Adaptively restarted block Krylov subspace methods with low-synchronization skeletons

With the recent realization of exascale performace by Oak Ridge National Laboratory's Frontier supercomputer, reducing communication in kernels like QR factorization has become even more imperative. Low-synchronization Gram-Schmidt methods, first introduced in [K. \'{S}wirydowicz, J. Langou, S. Ananthan, U. Yang, and S. Thomas, Low Synchronization Gram-Schmidt and Generalized Minimum Residual Algorithms, Numer. Lin. Alg. Appl., Vol. 28(2), e2343, 2020], have been shown to improve the scalability of the Arnoldi method in high-performance distributed computing.

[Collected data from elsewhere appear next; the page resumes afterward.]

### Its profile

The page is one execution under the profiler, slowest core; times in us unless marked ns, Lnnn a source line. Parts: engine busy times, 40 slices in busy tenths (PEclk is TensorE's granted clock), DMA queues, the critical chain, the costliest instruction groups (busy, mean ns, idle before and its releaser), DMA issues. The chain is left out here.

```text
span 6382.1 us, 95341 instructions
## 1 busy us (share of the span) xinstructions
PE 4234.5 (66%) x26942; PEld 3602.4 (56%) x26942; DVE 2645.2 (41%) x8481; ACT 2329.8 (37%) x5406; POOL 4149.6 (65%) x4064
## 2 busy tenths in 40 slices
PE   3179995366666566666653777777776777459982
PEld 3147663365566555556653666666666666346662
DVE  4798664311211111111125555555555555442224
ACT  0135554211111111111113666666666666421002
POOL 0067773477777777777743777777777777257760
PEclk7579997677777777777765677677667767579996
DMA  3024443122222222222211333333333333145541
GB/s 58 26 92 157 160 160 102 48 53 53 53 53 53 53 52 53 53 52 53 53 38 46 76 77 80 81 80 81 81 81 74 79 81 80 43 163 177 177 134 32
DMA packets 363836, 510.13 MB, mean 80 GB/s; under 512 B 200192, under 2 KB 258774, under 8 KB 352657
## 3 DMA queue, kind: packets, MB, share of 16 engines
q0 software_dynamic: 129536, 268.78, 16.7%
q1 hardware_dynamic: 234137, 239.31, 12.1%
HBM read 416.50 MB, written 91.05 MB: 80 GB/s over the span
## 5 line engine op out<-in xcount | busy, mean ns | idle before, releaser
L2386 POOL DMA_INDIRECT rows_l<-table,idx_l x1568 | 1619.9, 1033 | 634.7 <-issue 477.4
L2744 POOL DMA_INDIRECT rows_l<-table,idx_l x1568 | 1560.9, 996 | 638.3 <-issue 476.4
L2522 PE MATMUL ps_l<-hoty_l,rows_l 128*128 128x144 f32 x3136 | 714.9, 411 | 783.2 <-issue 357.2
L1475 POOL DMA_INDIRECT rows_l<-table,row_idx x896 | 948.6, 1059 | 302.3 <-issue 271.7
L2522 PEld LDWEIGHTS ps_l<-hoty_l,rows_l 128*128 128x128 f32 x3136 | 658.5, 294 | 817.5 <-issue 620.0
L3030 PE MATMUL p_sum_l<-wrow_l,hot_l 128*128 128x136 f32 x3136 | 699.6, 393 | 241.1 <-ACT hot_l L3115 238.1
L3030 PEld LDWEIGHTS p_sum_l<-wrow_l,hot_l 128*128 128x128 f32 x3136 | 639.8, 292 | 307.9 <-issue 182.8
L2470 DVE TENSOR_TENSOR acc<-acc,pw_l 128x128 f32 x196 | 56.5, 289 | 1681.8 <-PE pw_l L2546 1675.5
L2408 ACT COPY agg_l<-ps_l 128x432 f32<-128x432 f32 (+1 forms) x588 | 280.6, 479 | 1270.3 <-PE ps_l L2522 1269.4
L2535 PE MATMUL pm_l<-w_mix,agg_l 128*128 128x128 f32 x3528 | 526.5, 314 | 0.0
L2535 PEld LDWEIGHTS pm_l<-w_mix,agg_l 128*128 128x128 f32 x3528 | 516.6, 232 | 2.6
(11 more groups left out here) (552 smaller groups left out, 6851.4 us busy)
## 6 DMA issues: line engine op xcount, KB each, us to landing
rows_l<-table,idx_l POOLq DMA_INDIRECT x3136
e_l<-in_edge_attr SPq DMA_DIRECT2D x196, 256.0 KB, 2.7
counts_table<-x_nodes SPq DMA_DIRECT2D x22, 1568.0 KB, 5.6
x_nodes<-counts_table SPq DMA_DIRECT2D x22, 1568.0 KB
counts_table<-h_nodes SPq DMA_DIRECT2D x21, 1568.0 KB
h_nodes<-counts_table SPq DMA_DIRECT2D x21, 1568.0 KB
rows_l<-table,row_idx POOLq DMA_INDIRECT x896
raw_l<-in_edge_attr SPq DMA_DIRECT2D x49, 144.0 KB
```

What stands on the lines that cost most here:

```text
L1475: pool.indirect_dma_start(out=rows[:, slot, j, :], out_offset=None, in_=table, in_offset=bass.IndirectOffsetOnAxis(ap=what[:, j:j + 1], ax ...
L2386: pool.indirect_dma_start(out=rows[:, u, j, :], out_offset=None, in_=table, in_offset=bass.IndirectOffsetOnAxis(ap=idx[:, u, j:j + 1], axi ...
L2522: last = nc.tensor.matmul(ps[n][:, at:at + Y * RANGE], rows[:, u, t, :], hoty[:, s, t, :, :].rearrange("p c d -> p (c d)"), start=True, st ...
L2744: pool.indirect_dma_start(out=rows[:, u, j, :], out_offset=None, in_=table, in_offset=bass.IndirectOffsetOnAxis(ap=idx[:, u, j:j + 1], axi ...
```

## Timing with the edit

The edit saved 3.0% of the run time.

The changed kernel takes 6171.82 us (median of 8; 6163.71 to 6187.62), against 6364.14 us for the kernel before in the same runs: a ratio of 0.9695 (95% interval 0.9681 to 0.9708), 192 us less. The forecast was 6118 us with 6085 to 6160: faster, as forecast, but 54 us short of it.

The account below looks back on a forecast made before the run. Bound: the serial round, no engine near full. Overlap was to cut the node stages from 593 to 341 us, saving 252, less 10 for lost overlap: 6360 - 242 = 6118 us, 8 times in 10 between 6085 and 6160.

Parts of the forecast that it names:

Block versions of low-synchronization Gram-Schmidt show further potential for speeding up algorithms, as column-batching allows for maximizing cache usage with matrix-matrix operations. In this work, low-synchronization block Gram-Schmidt variants from [E. Carson, K. Lund, M. Rozlo\v{z}n\'{i}k, and S. Thomas, Block Gram-Schmidt algorithms and their stability properties, Lin. Alg. Appl., 638, pp. 150--195, 2022] are transformed into block Arnoldi variants for use in block full orthogonalization methods (BFOM) and block generalized minimal residual methods (BGMRES). An adaptive restarting heuristic is developed to handle instabilities that arise with the increasing condition number of the Krylov basis. The performance, accuracy, and stability of these methods are assessed via a flexible benchmarking tool written in MATLAB. The modularity of the tool additionally permits generalized block inner products, like the global inner product.